For basic, low level, security you could check to see if it DOES have a value and if so, is the domain something other than yours. This way, if the referrer is blank, you let them through but if the referrer is from www.we_are_pirates.com then you can simply exit(); instead of processing the form.
Thats a good idea...
Is there any other low level security measures youd recommend, just in case the browser doesnt send that variable?
Hmm.. I could do the random number thing I guess... maybe thats a bit much.
Im not trying to build a fort.. I just want to make it hard enough that anyone who thinks it might be fun to have a go at my site for a laugh gets bored before they get anywhere.
..basically if I can think of a way to "hack" my own sites I get worried. lol.
Most forms I write don't have any checks because frankly, I don't care where the data comes from. If you want to contact us to do business with us, I don't care if your data was posted from our site or someone else's!!
There are no general "this is the secure way" techniques because it's easier to prevent specific problems that you either (A) already have or ( are certain your are going to have.
It's good of you to be thinking in terms of security but you can really only target specific types of attacks (or abuses).
I suppose it doesnt matter terribly. All the php page does is post the data from the form fields to a database, it isnt secure information or anything.
Ok one final question- Is there anyway to pass a variable in a hidden form field without it showing if someone views your source code? or err.. some other way to pass a hidden var from the sending page to the processing one without any trace of it visible in source code?
If you really have to put the data in the form to pass it to the processing page, the best you can do is encrypt it and then decrypt it when it gets there. This way, if they view source, they will just see the field is gibberish. This also prevents them from altering it.
But in most cases, you don't have to put the data in the form when all you're trying to do is get it back from them. It's better to put it in a database and then put a unique id in the form. When the form gets posted, you take that unique id and look up the secret info in your database. And if you use their session id as the key, then you don't even have to embed the key in the form.

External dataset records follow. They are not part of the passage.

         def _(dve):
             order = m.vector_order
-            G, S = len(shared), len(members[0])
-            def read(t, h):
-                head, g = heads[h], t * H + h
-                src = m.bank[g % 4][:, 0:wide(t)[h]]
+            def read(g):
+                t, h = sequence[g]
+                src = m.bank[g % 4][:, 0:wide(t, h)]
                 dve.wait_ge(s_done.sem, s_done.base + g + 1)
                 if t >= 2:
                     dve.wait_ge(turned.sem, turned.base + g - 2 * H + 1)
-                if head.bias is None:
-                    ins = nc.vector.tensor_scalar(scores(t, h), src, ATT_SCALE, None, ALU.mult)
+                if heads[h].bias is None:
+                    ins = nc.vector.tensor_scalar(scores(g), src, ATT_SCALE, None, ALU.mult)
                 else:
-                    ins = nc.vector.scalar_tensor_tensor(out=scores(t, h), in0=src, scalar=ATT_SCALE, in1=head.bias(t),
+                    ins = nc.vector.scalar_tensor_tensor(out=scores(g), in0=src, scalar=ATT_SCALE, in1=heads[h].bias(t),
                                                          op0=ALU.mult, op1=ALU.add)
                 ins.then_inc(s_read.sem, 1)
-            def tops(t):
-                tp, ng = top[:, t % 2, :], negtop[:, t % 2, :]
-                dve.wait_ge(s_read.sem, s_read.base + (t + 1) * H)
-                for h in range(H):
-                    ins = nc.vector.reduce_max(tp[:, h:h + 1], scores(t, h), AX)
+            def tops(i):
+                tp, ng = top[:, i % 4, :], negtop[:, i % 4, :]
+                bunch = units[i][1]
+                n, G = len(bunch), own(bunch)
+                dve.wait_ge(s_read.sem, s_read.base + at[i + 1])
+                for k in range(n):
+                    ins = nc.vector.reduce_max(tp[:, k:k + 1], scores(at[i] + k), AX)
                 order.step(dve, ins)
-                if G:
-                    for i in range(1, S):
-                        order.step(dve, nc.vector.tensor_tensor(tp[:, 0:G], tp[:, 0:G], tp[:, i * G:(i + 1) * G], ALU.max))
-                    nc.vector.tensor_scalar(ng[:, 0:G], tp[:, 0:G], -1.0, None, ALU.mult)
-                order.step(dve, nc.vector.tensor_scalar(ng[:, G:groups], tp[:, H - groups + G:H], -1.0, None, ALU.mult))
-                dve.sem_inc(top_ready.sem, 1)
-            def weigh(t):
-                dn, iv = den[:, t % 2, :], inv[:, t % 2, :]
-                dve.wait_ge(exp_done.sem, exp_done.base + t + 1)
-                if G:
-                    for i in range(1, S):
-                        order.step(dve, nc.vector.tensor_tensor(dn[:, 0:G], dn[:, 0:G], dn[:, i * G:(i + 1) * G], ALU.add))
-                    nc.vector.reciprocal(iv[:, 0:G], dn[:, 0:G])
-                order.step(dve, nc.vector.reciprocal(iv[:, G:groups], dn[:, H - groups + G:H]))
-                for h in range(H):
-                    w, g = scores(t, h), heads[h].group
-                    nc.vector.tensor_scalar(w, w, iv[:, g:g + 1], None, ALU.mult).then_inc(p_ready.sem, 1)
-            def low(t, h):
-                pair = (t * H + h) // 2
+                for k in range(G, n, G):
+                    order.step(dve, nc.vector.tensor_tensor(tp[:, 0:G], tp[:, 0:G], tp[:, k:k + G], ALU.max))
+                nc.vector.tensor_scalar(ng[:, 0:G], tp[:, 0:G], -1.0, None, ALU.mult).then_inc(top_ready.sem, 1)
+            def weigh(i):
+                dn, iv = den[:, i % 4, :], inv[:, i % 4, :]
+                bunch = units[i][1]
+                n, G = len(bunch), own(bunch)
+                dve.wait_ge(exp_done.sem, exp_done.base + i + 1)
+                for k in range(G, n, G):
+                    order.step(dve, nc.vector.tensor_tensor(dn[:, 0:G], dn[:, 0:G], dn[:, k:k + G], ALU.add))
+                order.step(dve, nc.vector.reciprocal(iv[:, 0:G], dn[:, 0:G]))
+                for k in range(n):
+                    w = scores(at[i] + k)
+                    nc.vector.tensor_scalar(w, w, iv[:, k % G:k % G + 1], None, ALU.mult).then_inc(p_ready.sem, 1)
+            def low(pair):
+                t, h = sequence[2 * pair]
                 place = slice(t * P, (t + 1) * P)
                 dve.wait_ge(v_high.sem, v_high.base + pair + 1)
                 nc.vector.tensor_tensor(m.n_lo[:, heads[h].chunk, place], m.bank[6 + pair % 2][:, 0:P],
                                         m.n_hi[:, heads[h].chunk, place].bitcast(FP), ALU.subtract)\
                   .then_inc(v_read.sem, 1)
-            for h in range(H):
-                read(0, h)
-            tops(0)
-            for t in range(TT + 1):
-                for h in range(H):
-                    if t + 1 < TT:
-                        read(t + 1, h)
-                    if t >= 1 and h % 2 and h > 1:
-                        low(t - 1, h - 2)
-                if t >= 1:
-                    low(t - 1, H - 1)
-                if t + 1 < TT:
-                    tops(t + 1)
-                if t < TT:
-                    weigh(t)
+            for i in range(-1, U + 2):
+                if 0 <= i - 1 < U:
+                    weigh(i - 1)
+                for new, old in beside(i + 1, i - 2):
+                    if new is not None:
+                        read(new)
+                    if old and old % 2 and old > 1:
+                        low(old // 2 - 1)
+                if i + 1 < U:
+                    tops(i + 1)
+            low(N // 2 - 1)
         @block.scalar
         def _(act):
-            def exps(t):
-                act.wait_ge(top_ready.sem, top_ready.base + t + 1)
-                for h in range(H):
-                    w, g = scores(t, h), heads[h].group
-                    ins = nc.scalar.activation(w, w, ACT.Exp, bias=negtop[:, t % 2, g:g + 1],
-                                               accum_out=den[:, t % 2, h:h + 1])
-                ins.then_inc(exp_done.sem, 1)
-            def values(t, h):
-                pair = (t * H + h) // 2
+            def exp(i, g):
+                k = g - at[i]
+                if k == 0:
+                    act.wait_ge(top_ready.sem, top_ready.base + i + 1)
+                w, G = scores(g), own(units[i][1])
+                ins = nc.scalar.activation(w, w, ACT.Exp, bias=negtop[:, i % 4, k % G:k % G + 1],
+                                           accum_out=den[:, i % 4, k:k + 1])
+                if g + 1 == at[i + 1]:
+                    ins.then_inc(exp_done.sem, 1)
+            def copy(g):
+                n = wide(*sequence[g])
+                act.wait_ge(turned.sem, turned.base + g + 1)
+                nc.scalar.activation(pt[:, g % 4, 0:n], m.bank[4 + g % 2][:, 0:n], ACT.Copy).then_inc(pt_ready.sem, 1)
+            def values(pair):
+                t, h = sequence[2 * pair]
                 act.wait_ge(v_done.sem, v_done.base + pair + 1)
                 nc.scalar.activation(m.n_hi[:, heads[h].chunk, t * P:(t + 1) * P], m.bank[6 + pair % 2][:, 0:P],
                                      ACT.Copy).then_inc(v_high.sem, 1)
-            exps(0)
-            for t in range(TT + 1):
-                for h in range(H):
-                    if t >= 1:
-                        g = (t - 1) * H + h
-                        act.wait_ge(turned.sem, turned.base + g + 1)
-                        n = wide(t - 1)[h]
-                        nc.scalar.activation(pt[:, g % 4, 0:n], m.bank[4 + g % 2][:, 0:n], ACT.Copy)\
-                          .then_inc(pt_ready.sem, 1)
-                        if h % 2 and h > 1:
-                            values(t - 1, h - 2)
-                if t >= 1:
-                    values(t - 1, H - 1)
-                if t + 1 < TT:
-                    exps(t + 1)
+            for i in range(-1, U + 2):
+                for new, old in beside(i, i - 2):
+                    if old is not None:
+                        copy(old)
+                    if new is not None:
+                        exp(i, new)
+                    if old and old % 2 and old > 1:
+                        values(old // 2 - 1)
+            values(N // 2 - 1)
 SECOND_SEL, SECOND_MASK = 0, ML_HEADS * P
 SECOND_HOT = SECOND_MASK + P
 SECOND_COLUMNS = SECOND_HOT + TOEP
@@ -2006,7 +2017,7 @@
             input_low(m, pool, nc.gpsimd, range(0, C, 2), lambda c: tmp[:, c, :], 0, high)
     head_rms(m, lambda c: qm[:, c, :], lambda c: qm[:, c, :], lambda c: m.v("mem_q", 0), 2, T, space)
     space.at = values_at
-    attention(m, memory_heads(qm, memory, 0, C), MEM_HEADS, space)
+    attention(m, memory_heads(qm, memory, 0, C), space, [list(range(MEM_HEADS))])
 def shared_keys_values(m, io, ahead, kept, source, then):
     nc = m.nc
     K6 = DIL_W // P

So on submit I would post some data to the database.. and then redirect to the processing page.. using... meta redirect? Cant use headers unless I start output buffering and eugh.
No. You wer asking about a way "to pass a hidden var from the sending page to the processing one without any trace of it visible in source code".
Let's say you have three pages.
one.php which is a form that asks their gender and passes the result to...
two.php which is a form with lots of fields AND passes the gender to...
three.php which is your processing page.
Now, for whatever reason (there are lots of good reasons), you want to pass gender to the 3rd page. You could create a hidden field on the 2nd page but someone could see the field if they do a view source.
On page 2, when you've received the gender, you do three things. First, you pick a random unique id number (uid). Second, you write the uid and the gender to a database. Third, you display a form and you create a hidden field with the uid. If someone does a view source, all they will see is the hidden field uid=123456789 and they will have no idea that you're using that to pass the gender. The form on page 2 also has a bunch of other fields.
Then, on page 3, you take the uid that got passed in and you use that to look up the gender in the database. You can use that and all the other fields in the table to do whatever processing you are going to do.
Session ID's are another way to accomplish this. You assign the secret information to the session variable on page 2 and when the user gets to the 3rd page, you read the value from the session variable. This way, if the user does a view source on the form on page 2, the data won't be there because it's being stored server side.
No need for browser tricks like onSubmit or metarefresh.